It sounds like you’re encountering unexpectedly high cost when trading $HYPER perpetual futures—and the culprit is almost always a combination of transaction fees (maker/taker) and funding fees. Here’s how it breaks down and why it might feel like a hidden “trap”:#BTCBreaksATH #MemecoinSentiment #USCryptoWeek #TradingStrategyMistakes #BinanceHODLerLA
🔍 1. Transaction Fees (Maker/Taker)
These are charged when you enter and exit a position, based on its notional size, not just your margin.
E.g., a 0.06% taker fee on a ₹10,000 notional position costs ₹6.
You pay this twice—opening and closing—so it doubles. Frequent trades can accumulate into a substantial expense .
⏱ 2. Funding Fees on Perpetuals
Perpetual contracts like HYPER/USDT use a peer-to-peer funding mechanism every interval (typically 4 hours on HYPER):
If longs > shorts, funding is positive → longs pay shorts.
If shorts > longs, funding is negative → shorts pay longs.
's not a platform charge—it's internal payments between traders .
Important: Funding is based on the nominal (notional) position value, not the margin—so leverage magnifies it.
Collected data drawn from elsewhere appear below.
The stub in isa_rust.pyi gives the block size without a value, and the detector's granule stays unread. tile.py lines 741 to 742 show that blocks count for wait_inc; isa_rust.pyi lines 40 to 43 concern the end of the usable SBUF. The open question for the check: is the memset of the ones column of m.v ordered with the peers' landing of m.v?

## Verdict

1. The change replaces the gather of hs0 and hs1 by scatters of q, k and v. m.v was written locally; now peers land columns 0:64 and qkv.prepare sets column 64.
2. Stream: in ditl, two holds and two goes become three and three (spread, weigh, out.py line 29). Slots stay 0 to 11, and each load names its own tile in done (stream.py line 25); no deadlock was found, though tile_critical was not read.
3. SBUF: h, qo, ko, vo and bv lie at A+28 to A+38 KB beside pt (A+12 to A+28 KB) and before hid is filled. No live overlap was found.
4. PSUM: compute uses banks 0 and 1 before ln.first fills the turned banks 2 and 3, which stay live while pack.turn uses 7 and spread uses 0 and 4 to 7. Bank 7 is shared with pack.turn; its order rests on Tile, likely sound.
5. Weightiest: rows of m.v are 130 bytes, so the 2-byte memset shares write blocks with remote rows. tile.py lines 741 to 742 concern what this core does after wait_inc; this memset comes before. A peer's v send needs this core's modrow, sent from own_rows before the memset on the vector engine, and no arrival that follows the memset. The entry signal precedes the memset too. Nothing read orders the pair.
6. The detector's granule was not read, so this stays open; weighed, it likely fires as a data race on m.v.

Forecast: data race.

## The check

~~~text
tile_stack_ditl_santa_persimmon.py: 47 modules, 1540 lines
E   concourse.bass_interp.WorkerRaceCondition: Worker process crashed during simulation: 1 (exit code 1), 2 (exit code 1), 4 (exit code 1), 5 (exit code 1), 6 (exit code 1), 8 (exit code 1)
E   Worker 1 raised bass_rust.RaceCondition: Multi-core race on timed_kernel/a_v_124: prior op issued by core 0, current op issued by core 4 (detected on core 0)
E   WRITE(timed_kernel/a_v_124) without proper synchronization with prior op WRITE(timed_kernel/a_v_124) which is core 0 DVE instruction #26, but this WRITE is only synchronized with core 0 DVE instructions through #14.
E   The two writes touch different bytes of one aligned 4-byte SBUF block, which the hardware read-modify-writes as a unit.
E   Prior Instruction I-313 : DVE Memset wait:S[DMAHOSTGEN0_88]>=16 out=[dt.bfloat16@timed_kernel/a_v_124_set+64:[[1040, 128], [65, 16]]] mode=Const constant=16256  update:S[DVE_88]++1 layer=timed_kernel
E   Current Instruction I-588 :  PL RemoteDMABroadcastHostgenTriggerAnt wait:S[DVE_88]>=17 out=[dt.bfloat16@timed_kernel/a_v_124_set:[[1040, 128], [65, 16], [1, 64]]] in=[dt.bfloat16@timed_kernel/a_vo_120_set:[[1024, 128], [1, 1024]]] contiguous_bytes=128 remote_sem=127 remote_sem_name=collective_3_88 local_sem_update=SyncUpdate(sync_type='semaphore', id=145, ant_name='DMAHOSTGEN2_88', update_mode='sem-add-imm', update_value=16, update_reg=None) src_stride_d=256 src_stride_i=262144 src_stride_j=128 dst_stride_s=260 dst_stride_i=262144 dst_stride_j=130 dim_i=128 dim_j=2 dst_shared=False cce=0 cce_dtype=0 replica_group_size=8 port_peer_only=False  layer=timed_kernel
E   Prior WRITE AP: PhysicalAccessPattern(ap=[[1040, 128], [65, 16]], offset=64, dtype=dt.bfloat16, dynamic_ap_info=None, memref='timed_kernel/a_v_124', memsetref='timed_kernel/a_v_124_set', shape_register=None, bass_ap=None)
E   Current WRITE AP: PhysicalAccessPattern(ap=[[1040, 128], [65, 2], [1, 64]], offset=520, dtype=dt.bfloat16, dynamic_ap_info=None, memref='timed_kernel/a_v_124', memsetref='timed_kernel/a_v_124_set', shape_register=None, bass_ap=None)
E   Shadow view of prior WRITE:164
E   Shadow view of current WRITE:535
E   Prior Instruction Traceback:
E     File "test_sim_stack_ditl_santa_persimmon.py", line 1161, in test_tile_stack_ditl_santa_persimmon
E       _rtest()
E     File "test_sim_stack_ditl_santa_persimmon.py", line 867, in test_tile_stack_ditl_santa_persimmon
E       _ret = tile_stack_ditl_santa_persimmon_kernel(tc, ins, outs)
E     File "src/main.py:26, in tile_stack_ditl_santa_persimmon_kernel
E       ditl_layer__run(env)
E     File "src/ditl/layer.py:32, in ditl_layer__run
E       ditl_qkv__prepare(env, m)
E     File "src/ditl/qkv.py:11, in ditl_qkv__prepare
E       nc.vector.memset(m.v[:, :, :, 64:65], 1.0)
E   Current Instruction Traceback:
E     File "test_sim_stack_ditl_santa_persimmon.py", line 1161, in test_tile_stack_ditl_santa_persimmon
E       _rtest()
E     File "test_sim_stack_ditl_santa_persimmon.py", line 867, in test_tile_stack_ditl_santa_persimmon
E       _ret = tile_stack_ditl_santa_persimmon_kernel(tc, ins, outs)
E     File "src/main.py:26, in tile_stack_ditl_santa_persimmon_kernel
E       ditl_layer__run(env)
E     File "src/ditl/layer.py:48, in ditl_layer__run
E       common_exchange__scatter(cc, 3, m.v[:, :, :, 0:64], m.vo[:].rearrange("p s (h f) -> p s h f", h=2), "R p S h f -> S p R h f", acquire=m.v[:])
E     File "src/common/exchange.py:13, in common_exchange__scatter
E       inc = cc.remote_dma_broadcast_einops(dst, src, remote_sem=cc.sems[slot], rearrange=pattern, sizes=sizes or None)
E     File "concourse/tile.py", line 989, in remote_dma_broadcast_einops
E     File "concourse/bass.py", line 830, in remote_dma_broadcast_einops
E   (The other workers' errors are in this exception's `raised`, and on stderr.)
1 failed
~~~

For example, at 10× leverage, a ₹100 funding-fee charge on ₹10,000 notional hits your margin hard .
🕒 3. Hidden Timing and Leverage Effects
If you hold a leveraged position over multiple funding intervals, fees accumulate fast.
If you take profit before exit but cross a funding snapshot—your net balance may still go down due to funding deductions .
💡 So Why Is It Eating Your Profit?
1. High notional size + leverage → even small percentage fees translate to big ₹ charges.
2. Two sets of fees: transaction plus funding.
3. Frequent funding snapshots (every 4h) means even a single position held through one snapshot gets dinged—even if you're in profit.
✅ What You Can Do About It
Time your entries/exits to avoid crossing a funding snapshot. (E.g., close position shortly before 00:00, 04:00, 08:00 UTC.)
Use lower leverage or smaller position sizes to reduce funding exposure.